Но перед нами еще один вопрос. Итак, мы признаем, что исихастский способ молитвы не имеет ничего общего с «квиетизмом», пусть даже в самом поверхностном или еретическом понимании этого слова. Но неужели исихаст и в самом деле отвергает окружающий его видимый мир? Так ли он «асоциален» по отношению к другим людям? Здесь возникает определенная трудность, которую лучше всего показать на примере вошедшего в «Изречения пустынных отцов» рассказа о трех друзьях, решивших принять монашество. Один задумал стать миротворцем и мирить враждующих, другой избрал для себя попечение о больных, третий же удалился в пустыню и стал жить уединенно. По прошествии времени двое первых устали и разочаровались. Несмотря на все старания, они уже ни физически, ни духовно не могли выполнять свои обязанности. Почти в отчаянии, пришли они к третьему, подвизавшемуся в пустыне, и рассказали ему о своих печалях. Сперва он молчал. Потом же влил в чашу немного воды и сказал: «Посмотрите на воду». Вода в чаше была мутной. По прошествии времени он снова сказал братьям: Смотрите, теперь вода отстоялась». Осадок опустился на дно чаши, и вода стала такой чистой, что они, как в зеркале, могли видеть собственные лица. Тогда пустынник сказал: так бывает и с человеком, живущим среди людей, — от возмущения он не видит своих грехов, а когда он безмолвствует, особенно в пустыне, тогда видит свои недостатки». [ [200]]

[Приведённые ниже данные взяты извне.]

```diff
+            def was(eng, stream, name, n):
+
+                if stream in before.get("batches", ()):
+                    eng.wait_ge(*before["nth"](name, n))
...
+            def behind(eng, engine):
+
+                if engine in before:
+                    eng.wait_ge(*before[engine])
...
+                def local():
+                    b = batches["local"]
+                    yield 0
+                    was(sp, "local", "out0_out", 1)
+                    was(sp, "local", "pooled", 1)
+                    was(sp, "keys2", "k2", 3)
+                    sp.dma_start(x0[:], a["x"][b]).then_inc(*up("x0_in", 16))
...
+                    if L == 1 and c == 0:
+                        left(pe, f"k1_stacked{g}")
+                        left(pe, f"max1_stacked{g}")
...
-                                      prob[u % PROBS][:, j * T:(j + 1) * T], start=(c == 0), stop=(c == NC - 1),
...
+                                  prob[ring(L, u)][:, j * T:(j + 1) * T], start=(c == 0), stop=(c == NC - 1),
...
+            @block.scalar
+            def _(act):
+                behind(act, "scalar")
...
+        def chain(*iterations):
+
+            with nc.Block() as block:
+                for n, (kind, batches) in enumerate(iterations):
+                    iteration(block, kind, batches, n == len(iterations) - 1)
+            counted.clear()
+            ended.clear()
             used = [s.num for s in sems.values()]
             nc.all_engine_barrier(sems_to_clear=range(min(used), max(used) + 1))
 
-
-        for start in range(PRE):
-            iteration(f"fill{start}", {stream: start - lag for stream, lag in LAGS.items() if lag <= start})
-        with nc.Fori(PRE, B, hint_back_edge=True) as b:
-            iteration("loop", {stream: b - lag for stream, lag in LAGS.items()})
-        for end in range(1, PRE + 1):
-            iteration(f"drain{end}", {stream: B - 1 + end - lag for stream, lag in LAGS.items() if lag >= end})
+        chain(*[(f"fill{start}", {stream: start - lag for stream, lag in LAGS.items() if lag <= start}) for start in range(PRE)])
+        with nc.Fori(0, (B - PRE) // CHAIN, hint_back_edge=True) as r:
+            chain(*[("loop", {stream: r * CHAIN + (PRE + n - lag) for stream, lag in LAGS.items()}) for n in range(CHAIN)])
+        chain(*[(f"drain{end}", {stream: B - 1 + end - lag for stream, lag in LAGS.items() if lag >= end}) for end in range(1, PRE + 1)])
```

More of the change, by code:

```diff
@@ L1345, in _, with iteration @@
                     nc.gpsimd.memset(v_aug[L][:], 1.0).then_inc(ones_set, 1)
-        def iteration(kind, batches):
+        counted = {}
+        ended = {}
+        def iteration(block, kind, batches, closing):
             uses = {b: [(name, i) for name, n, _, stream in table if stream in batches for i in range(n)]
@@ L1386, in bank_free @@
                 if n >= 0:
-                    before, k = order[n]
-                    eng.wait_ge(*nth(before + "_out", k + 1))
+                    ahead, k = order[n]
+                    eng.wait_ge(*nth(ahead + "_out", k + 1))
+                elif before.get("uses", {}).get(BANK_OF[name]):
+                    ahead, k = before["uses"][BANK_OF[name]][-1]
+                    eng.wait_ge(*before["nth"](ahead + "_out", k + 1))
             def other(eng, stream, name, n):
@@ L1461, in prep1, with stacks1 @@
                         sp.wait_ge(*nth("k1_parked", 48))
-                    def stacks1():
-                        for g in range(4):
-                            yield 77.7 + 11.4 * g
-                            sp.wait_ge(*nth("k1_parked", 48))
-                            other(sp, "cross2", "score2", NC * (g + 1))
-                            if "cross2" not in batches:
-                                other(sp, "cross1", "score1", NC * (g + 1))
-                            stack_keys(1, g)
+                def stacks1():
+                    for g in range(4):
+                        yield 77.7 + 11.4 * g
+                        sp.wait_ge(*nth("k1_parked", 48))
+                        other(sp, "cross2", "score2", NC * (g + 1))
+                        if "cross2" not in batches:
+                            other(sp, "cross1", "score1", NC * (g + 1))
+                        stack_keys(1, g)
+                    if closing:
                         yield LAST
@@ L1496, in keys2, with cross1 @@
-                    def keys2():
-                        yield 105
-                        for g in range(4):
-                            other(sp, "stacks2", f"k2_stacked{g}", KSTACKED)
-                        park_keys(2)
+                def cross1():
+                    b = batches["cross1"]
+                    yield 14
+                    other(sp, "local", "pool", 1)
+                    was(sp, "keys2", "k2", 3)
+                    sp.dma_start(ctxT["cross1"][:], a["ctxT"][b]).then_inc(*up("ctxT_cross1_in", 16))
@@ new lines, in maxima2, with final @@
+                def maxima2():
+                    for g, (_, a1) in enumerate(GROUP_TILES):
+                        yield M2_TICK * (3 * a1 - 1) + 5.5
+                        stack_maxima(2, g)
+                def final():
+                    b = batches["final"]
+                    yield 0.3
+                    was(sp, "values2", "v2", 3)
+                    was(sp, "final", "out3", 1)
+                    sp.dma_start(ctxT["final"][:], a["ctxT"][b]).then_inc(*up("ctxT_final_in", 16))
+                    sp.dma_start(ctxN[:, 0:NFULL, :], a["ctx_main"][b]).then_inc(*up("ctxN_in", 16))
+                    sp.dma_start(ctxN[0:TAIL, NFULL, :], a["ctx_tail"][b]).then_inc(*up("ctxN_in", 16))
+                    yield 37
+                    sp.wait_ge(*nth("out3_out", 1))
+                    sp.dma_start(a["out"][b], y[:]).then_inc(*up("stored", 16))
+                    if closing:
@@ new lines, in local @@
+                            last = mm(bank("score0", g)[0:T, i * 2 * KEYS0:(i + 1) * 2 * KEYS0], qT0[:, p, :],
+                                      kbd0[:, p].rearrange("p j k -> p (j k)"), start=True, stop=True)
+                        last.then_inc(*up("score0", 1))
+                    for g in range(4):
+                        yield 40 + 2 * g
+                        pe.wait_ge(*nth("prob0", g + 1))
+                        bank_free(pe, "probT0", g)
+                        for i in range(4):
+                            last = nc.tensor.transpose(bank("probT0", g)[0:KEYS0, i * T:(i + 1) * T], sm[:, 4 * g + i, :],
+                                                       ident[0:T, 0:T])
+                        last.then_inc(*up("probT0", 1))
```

На этом история заканчивается. Мы не знаем, какой урок вынесли братья–монахи из поучения пустынника. Возможно, они вернулись в мир, к своим прежним занятиям, в конце концов, любому обществу всегда нужны посредники и санитары. Но, возможно, они не просто вернулись, но принесли с собой хотя бы крупицу безмолвия пустыни. В таком случае, слова пустынника напомнили им о том, что одного только служения миру, каким бы важным или незаменимым оно ни казалось, недостаточно. Если человек не вглядывается в собственные глубины, если у него нет тихой пристани в бушующем море, если при всей своей бурной деятельности он не хранит в сердце «потаенную храмину», где можно остаться наедине с Богом, он неизбежно собьется с пути, заблудится, растеряется, станет разрываться на части. Безусловно, это поучение хорошо бы усвоить многим читателям, живущим в нынешнем веке, ибо все мы в какой–то мере призваны стать пустынниками сердца. Но такова ли была изначальная цель нашего рассказа? По–видимому, нет. Скорее всего, он должен был утвердить ценность пустынножительства в буквальном, географическом смысле этого слова. Но тут же возникает соблазн заподозрить созерцательную молитву в том, что она эгоистична и все отрицает. Каково, на самом деле, отношение исихаста к обществу?
Сразу оговорим, что и в исихастском движении XIV века, и в период исихастского ренессанса XVIII века, и в современном православии, главными центрами исихастской молитвы оставались малые скиты, пустыньки, где горстка насельников или насельниц жила малочисленной, утаенной от мира единой монашеской семьей. Многие авторы–исихасты явно предпочитают скит организованной киновии: считается, что жизнь в большой общине, и уж тем более, в «большом обществе» отвлекает от непрестанной внутренней молитвы. Но даже если в сокрытом от глаз скиту видели своего рода идеал, никто не осмелился бы утверждать, что это «единственный достойный путь путь». Во все времена ценность пути измерялась не внешними условиями, а внутренним состоянием путника. Условия могут быть более или менее благоприятными, но нет такой обстановки, в какой невозможно было бы хранить «сердечное молчание». Св. Григорий Синаит, как мы видели, вернул своего ученика Исидора в мир; многие братья, подвизавшиеся вместе с ним на Афоне и в пустыне Парории, стали патриархами и епископами, предстоятелями и «управителями» Церкви. Наконец, св. Григорий Палама, свято веривший, что путь непрестанной молитвы открыт для всякого христианина, сам стал в конце жизни архиепископом второго по величине города Византийской империи.[ [201]]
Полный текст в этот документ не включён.